CAD 【2025】ライノセラスをiPadで使う手順を解説!注意点も紹介!

【2026】ライノセラスをiPadで使う手順を解説!注意点も紹介!

ライノセラスは、工業デザインや自動車デザインなどを中心に導入されている3Dモデリングソフトです。
ライノセラスは汎用性が高く、さまざまな業界での利用が進んでいるだけに、どこでも簡単に持ち運びが可能なiPadで利用したい方も多いのではないでしょうか。

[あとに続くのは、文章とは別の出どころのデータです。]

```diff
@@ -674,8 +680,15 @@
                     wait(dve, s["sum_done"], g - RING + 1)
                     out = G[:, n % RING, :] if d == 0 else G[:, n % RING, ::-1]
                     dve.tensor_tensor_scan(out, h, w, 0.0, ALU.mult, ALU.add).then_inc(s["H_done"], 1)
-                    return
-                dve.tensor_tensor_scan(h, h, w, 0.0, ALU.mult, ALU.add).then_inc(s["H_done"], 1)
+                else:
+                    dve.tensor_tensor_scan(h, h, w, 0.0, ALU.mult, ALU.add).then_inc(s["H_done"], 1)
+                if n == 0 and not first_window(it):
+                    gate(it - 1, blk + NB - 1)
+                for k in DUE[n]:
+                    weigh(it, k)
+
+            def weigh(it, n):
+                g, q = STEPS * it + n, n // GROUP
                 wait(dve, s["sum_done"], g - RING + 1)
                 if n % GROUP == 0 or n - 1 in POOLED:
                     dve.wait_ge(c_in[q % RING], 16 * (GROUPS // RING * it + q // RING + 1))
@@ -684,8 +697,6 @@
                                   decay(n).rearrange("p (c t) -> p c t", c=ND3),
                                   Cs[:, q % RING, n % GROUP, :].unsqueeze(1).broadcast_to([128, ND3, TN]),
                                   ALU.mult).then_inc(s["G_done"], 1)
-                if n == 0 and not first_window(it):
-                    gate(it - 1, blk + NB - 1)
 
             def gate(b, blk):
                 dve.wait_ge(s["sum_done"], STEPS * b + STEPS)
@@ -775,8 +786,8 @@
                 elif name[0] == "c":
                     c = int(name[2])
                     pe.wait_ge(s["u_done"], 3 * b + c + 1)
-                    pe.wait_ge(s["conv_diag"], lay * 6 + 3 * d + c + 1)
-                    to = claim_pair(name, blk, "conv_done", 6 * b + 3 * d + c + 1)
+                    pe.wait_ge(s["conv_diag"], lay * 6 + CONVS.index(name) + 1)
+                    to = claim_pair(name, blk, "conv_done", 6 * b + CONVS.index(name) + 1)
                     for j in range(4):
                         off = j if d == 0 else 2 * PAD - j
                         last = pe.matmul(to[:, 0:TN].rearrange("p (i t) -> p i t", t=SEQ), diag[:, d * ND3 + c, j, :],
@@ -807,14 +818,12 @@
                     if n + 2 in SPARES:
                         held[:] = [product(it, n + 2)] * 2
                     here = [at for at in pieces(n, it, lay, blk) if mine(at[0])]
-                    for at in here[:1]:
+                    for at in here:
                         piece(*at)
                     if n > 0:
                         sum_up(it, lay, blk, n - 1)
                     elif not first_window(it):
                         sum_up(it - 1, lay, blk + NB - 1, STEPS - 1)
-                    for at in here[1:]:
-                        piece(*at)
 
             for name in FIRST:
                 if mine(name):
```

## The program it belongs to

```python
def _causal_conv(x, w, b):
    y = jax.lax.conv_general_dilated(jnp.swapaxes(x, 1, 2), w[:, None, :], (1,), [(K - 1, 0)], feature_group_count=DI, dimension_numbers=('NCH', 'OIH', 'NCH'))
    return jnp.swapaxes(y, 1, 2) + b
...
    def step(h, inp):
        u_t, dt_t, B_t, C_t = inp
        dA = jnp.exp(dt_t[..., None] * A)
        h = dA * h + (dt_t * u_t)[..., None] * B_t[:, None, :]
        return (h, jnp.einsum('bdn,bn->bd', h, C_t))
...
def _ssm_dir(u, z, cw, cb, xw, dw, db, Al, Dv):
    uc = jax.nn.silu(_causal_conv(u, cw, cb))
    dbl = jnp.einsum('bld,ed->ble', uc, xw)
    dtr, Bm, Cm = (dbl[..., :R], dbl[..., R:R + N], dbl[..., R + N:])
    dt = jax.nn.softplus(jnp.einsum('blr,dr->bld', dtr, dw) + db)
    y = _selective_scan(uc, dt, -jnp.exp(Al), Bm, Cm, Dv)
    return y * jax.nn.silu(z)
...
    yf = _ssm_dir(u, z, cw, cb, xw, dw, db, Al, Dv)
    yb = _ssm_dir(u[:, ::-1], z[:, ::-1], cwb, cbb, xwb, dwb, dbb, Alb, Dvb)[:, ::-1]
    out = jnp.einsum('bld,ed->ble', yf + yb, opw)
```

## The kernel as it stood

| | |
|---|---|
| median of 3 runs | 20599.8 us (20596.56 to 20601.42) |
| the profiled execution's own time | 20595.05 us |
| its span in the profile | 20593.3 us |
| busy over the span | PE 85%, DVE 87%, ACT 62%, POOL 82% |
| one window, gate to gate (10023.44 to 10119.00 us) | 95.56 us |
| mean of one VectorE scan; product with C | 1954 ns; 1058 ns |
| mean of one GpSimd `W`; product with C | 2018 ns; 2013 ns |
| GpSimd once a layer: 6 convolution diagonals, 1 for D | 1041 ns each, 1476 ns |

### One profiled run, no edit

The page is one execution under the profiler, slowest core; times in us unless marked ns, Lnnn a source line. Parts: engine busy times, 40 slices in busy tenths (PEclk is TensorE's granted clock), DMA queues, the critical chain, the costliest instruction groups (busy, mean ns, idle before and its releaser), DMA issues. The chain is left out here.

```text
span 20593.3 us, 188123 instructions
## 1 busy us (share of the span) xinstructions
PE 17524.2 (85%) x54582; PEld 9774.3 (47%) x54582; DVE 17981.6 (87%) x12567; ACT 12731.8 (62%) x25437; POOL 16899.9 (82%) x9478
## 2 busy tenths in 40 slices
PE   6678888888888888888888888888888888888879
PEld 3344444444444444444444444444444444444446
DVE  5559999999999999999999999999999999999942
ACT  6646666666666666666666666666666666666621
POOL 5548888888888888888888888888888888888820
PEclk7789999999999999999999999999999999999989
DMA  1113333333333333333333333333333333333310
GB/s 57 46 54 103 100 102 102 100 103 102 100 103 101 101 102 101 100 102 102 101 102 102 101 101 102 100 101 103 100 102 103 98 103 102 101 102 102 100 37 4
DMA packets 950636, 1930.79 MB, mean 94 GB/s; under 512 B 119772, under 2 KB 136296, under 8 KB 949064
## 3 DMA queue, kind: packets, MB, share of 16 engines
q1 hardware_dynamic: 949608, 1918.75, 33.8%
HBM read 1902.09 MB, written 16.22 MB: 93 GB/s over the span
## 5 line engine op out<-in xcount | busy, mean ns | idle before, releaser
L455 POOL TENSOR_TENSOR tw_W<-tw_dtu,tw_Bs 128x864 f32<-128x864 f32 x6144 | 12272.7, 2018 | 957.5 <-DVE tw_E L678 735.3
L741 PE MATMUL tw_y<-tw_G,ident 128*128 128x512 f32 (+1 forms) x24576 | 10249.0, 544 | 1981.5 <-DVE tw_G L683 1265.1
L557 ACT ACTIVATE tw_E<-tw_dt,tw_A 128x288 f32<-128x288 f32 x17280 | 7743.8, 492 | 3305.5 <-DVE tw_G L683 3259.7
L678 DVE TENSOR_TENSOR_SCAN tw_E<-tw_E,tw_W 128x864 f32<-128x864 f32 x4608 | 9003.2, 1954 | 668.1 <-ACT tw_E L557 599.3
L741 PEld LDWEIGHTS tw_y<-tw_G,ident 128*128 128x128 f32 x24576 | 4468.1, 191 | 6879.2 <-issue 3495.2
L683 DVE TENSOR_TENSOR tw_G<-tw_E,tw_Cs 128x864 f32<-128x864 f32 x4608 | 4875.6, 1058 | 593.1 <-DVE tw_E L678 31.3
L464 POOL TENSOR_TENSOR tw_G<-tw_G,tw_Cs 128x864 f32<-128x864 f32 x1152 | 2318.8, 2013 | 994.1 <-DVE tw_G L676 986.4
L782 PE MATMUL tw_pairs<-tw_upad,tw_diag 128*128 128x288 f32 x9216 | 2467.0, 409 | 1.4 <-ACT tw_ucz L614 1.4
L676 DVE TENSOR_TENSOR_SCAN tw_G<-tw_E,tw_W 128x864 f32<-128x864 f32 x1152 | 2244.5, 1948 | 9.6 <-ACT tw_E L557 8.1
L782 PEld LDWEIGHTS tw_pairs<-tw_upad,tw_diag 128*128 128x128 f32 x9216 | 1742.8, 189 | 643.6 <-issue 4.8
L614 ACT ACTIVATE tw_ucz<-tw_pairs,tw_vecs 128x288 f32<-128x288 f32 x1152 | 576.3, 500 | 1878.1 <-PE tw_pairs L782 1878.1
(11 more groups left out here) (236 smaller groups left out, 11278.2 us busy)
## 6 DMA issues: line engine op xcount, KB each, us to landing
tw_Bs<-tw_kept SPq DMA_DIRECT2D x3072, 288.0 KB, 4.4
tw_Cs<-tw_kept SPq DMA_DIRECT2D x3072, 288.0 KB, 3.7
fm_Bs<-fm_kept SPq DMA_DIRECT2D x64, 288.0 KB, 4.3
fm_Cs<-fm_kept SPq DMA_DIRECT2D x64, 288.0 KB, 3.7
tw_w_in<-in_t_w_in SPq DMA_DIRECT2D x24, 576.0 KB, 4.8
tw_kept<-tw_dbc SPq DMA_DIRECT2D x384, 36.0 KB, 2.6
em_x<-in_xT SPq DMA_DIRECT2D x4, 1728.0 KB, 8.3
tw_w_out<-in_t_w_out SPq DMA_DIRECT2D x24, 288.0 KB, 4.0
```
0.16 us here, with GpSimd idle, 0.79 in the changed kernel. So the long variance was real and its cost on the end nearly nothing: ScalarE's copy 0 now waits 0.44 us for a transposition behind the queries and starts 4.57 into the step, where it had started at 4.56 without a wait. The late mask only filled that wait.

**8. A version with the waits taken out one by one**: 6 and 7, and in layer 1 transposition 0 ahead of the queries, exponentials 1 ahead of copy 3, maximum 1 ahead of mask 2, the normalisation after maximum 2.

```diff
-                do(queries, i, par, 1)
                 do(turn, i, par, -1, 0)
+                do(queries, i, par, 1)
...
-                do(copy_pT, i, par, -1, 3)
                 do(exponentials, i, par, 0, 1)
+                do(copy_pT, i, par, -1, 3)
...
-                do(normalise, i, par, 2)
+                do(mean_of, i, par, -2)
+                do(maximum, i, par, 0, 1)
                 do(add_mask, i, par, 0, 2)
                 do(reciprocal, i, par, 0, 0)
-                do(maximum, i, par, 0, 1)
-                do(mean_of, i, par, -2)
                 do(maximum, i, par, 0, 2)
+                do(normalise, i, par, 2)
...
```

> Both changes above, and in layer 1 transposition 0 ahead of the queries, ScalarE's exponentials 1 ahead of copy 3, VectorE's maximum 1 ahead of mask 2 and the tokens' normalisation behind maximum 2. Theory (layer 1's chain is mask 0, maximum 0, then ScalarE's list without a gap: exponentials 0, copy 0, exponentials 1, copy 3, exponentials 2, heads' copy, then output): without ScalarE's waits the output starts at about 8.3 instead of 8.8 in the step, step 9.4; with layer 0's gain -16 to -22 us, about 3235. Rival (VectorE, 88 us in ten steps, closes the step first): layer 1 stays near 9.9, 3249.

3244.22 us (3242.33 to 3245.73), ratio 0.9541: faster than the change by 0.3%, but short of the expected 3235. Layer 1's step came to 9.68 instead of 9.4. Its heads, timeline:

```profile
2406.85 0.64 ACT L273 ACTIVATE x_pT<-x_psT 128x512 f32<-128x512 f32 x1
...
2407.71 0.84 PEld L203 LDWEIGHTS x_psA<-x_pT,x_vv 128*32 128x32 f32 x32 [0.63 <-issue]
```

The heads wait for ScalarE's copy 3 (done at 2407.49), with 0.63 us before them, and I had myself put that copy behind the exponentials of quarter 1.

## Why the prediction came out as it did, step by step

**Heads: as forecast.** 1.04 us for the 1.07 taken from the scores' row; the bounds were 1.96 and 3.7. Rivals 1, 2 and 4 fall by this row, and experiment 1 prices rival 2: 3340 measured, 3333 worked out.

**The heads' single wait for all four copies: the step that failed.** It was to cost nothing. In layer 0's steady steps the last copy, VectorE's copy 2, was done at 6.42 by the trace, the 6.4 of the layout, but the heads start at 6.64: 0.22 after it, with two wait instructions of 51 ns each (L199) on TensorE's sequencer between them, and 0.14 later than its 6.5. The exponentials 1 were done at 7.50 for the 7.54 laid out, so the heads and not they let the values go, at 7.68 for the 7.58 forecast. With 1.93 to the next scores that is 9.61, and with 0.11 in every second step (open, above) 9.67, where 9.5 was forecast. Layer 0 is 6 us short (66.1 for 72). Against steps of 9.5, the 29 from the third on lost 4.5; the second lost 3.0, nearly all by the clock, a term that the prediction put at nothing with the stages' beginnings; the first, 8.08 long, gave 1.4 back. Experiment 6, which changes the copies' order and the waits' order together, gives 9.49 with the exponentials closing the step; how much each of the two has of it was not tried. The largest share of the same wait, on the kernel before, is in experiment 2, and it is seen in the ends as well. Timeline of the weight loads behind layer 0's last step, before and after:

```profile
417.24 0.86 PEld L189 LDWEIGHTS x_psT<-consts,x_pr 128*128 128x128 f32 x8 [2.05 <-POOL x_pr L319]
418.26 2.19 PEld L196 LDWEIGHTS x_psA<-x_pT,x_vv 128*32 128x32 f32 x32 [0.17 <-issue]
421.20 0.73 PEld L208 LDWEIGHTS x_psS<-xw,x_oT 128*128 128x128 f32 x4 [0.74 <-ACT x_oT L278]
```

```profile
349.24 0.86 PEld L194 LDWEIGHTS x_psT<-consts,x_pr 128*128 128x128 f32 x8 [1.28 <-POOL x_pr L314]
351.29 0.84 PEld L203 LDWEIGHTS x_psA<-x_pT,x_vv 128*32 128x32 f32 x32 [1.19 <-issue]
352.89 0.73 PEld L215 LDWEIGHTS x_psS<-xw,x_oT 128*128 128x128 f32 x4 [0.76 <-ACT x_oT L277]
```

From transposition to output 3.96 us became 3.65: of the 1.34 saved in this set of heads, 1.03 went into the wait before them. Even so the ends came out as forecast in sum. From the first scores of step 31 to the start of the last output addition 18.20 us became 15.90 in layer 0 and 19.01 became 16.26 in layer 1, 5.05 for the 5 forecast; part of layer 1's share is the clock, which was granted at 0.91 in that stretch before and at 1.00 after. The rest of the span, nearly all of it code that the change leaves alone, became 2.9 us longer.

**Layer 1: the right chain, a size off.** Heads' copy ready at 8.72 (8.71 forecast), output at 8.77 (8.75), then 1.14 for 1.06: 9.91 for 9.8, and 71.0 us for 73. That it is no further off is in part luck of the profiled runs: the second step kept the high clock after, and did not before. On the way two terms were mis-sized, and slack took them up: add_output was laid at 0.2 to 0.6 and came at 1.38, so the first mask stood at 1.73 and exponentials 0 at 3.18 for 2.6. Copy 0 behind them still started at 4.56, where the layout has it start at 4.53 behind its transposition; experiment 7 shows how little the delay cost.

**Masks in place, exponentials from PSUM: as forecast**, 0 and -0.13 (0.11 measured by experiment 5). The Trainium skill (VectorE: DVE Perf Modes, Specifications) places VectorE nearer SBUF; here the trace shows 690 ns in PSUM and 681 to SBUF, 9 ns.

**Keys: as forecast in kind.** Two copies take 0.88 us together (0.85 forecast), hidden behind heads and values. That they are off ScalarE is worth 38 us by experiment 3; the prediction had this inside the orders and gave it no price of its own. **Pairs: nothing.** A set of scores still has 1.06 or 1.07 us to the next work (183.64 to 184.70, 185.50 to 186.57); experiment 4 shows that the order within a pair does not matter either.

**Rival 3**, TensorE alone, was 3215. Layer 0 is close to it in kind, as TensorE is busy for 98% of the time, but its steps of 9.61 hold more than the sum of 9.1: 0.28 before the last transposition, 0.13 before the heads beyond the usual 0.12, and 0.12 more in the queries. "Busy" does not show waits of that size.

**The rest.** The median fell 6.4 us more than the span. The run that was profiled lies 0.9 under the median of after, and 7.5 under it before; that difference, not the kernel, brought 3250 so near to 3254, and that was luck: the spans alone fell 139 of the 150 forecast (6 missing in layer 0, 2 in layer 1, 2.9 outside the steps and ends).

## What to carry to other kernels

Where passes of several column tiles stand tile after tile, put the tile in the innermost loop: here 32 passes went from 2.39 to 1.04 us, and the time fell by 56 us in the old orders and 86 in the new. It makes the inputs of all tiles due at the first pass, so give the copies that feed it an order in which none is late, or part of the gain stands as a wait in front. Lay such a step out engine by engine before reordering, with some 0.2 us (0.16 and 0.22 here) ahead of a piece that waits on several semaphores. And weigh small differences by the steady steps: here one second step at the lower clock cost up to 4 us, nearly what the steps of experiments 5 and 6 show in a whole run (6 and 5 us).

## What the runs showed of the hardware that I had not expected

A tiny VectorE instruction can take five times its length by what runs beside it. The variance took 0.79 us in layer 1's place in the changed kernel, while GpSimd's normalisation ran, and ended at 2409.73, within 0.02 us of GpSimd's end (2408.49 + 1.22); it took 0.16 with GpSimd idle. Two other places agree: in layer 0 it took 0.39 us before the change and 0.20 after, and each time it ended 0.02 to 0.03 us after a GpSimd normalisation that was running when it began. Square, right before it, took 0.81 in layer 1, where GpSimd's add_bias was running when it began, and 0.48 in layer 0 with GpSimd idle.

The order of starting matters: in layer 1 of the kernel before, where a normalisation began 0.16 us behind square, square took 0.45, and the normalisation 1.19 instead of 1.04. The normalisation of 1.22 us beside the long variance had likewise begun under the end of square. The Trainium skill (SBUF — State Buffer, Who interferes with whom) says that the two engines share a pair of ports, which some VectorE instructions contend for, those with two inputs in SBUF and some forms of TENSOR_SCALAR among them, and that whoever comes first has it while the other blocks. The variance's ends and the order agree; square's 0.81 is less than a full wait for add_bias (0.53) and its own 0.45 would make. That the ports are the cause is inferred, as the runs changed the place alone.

本記事ではiPad版のライノセラスを詳しく紹介し、使う手順や注意点も紹介するので、iPadでの利用を検討中の方は参考にしてください。

iPad版のライノセラスとは

iPad向けのフル機能版のライノセラスは現在はまだ提供されておらず、「iRhino 3D」というビューアアプリがライノセラスのiPad版として使用されています。iRhino 3DはRhinoで作成した、3dm形式の3DモデルをiPad上で閲覧するためのアプリです。

直感的なタッチ操作が可能で、モデルの回転やズーム、パンなどの基本操作に対応しています。
簡単なマークアップや注釈の追加や、AR(拡張現実)モードでの表示(対応機種とiOSバージョンによる)といった機能も備わっているのも特徴です。

外出先でのプレゼンテーションやチーム内での簡単なレビュー、顧客へのモデル共有などに有効活用できます。
iPad上で直接的な3Dモデリングはできず、モデリング作業にはWindowsやmacOS版のRhinoが必要ですが、作成モデルを手軽に持ち運び、あらゆる場所での確認やデータ共有が可能です。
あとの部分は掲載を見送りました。